2 The form plea agreement executed by Petitioner specifies he believed “the plea is in my best interest even though I am innocent of the charge, charges, or violations, or may have defenses to them.” CMS Ex. 5 at 2.
3 Petitioner had only 65 days to seek reconsideration, see CMS Ex. 8 at 2, making his request extremely untimely. However, CMS found good cause to accept his untimely reconsideration request, though it did not specify its reasons for doing so. CMS Ex. 2 at 1.
4 On January 10, 2024, Petitioner’s non-attorney representative sought a 180-day extension of time to file Petitioner’s pre-hearing exchange, citing limited access to his client following an emergent medical event in November 2023. Initially, that request was improvidently granted. On January 12, 2024, I convened a pre-hearing conference with the parties to explain to Petitioner’s representative that the regulations governing this matter required me to issue a decision within 180 days of the hearing request and did not provide means for me to toll that deadline for any reason. See 42 C.F.R. §§ 498.79. I afforded Petitioner as much as time possible, until March 8, 2024, to permit me to issue a timely decision. The rigidity of this regulatory deadline, likely intended to benefit those whose enrollment applications are denied with a speedy appeals process, has, in this instance, prejudiced Petitioner to some degree.
5 Subsection (a) addresses mandatory exclusions while subsection (b) addresses permissive exclusions. 42 U.S. Code § 1320a–7(a),(b).
6 Hearing Officer Hicks also opined the state court’s imposition of a three-year sentence of probation and a $1,465 fine reinforced the severe nature of Petitioner’s felony offenses.
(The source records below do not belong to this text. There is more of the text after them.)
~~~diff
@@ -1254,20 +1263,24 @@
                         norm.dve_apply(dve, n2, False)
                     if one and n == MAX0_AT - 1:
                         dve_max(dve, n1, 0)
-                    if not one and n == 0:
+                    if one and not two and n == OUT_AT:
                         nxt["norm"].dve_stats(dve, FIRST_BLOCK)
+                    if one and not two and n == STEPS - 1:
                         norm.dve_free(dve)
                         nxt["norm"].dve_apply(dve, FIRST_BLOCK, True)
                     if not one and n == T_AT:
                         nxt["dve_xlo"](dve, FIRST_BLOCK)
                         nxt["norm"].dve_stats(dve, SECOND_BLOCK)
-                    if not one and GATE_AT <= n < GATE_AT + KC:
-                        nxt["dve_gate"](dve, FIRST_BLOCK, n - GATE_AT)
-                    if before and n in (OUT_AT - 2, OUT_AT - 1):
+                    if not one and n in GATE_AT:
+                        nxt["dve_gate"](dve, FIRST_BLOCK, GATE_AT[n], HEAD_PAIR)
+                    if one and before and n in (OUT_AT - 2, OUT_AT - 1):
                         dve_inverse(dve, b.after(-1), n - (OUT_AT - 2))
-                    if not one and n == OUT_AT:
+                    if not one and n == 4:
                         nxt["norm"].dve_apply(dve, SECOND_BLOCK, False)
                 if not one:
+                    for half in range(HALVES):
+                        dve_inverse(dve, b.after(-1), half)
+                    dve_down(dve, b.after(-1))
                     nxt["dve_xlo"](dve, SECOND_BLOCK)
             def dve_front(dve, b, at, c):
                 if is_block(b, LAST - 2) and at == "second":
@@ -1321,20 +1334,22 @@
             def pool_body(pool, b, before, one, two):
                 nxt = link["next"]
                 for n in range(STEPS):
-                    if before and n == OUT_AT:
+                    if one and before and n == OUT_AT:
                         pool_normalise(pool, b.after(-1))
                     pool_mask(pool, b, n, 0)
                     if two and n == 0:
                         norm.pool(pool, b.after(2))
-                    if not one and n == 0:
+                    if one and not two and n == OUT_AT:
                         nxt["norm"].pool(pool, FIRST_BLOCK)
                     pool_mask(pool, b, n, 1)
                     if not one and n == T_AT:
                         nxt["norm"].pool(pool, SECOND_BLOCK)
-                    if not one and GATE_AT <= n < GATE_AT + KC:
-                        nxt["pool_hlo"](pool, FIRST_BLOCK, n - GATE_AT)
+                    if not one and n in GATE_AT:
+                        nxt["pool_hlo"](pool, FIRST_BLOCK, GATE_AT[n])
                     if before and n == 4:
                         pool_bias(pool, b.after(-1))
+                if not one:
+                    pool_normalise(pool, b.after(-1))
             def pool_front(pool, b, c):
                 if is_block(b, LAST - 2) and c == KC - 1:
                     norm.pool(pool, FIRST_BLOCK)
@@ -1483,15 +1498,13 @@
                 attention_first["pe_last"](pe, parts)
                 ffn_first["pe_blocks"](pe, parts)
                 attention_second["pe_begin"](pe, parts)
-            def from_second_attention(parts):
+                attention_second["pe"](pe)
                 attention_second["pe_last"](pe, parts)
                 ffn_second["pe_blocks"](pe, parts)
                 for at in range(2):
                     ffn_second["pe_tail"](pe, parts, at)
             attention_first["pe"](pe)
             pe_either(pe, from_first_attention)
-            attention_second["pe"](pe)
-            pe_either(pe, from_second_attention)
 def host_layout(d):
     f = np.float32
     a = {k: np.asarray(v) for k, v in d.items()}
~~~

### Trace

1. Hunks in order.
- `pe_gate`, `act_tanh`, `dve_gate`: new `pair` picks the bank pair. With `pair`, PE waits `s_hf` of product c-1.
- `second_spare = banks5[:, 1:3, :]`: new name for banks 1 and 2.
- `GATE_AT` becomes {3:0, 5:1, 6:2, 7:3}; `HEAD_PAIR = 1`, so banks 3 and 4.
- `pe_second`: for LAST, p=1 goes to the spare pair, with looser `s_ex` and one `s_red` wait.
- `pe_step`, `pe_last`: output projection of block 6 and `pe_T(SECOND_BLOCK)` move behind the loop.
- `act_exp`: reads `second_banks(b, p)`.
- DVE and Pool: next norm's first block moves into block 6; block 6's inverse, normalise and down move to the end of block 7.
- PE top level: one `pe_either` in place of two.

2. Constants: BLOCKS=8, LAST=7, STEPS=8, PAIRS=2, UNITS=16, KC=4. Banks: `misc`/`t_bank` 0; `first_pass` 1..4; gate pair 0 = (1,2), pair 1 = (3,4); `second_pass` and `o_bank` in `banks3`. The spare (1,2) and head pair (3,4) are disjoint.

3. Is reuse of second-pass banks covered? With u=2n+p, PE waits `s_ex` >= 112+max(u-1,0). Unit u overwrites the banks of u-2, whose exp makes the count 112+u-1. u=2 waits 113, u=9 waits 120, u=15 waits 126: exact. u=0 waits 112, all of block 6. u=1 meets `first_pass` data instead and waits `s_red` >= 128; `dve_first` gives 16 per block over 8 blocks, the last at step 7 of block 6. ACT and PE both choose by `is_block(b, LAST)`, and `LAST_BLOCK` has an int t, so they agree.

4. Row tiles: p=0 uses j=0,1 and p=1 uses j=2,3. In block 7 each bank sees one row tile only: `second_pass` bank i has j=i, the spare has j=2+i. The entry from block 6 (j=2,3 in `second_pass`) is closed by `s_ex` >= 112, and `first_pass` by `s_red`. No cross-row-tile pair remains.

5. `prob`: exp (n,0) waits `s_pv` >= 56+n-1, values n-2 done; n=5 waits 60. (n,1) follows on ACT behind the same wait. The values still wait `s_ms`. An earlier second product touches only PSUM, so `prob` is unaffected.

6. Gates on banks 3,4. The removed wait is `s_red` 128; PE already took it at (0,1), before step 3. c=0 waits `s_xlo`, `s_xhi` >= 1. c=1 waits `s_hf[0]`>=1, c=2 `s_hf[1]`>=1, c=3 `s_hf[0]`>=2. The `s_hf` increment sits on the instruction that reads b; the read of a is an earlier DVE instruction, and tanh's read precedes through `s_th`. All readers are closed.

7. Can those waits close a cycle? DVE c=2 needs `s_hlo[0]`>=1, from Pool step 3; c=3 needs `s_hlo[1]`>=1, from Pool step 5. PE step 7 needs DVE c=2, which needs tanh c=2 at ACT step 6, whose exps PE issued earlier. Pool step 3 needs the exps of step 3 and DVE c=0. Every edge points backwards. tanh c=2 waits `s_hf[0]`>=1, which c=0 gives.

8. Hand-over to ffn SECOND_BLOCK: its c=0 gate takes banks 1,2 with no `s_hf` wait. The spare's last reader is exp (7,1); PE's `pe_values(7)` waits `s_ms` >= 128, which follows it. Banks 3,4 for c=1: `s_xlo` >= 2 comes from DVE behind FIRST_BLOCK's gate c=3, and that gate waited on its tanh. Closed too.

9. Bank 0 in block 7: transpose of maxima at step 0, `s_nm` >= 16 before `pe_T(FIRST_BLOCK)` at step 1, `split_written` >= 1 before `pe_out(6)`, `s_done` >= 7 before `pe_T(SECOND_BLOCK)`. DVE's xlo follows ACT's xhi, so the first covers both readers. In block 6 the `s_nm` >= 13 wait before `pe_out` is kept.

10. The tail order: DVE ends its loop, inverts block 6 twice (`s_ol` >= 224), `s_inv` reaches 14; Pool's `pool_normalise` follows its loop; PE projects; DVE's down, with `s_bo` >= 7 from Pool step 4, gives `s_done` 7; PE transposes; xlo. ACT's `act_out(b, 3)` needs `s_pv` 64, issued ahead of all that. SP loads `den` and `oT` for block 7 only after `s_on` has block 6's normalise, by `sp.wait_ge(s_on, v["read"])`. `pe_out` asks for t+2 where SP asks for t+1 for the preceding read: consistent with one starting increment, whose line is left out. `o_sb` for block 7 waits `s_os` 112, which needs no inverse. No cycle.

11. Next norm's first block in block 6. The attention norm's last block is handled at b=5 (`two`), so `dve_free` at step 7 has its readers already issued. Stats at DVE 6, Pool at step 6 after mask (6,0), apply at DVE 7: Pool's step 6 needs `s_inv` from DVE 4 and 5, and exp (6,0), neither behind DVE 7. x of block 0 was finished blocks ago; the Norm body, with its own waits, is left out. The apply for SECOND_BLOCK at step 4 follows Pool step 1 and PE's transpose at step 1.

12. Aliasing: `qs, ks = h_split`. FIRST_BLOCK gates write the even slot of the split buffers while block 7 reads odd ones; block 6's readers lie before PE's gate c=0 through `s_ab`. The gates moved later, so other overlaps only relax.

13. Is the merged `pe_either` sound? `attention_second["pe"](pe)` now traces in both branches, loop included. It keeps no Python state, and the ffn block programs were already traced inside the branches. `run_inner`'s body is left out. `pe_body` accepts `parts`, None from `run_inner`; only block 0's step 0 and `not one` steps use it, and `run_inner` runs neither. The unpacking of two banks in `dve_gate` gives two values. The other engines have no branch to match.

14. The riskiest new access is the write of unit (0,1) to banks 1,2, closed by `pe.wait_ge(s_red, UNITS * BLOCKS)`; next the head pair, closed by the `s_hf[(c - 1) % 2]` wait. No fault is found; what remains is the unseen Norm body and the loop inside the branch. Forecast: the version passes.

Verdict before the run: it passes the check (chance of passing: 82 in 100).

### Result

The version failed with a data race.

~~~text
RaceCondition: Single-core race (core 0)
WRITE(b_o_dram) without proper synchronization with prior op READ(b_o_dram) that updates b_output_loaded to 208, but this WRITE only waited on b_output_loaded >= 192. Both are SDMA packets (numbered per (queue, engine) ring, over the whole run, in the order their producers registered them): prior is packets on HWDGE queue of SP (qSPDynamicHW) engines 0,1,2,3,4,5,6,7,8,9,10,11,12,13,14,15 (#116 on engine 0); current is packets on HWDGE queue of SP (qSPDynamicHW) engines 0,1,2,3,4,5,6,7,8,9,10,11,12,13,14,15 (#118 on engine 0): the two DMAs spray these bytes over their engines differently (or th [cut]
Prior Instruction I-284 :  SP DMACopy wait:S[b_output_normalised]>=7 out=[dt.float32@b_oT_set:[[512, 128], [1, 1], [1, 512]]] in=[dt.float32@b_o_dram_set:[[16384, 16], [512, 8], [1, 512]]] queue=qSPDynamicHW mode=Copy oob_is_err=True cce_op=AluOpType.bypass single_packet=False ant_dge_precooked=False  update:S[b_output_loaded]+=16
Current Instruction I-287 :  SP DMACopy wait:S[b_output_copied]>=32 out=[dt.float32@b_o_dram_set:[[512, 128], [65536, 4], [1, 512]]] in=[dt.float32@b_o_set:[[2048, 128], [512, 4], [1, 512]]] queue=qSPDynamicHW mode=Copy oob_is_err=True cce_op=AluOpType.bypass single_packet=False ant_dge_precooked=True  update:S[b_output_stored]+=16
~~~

CMS Ex. 2 at 5. As Petitioner correctly observes, a sentence of withheld adjudication, probation, and a minimal fine to resolve felony assault charges does not suggest the state court deemed Petitioner’s offense severe; it in fact suggests the opposite. P. Hearing Req. at 3. But even disregarding this characterization, the remainder of Hearing Officer Hicks’s analysis as to the severity of Petitioner’s offense is supported by the record.
7 By his own reckoning Petitioner acknowledges his conduct to be “grossly irresponsible.” P. Hearing Req. at 4.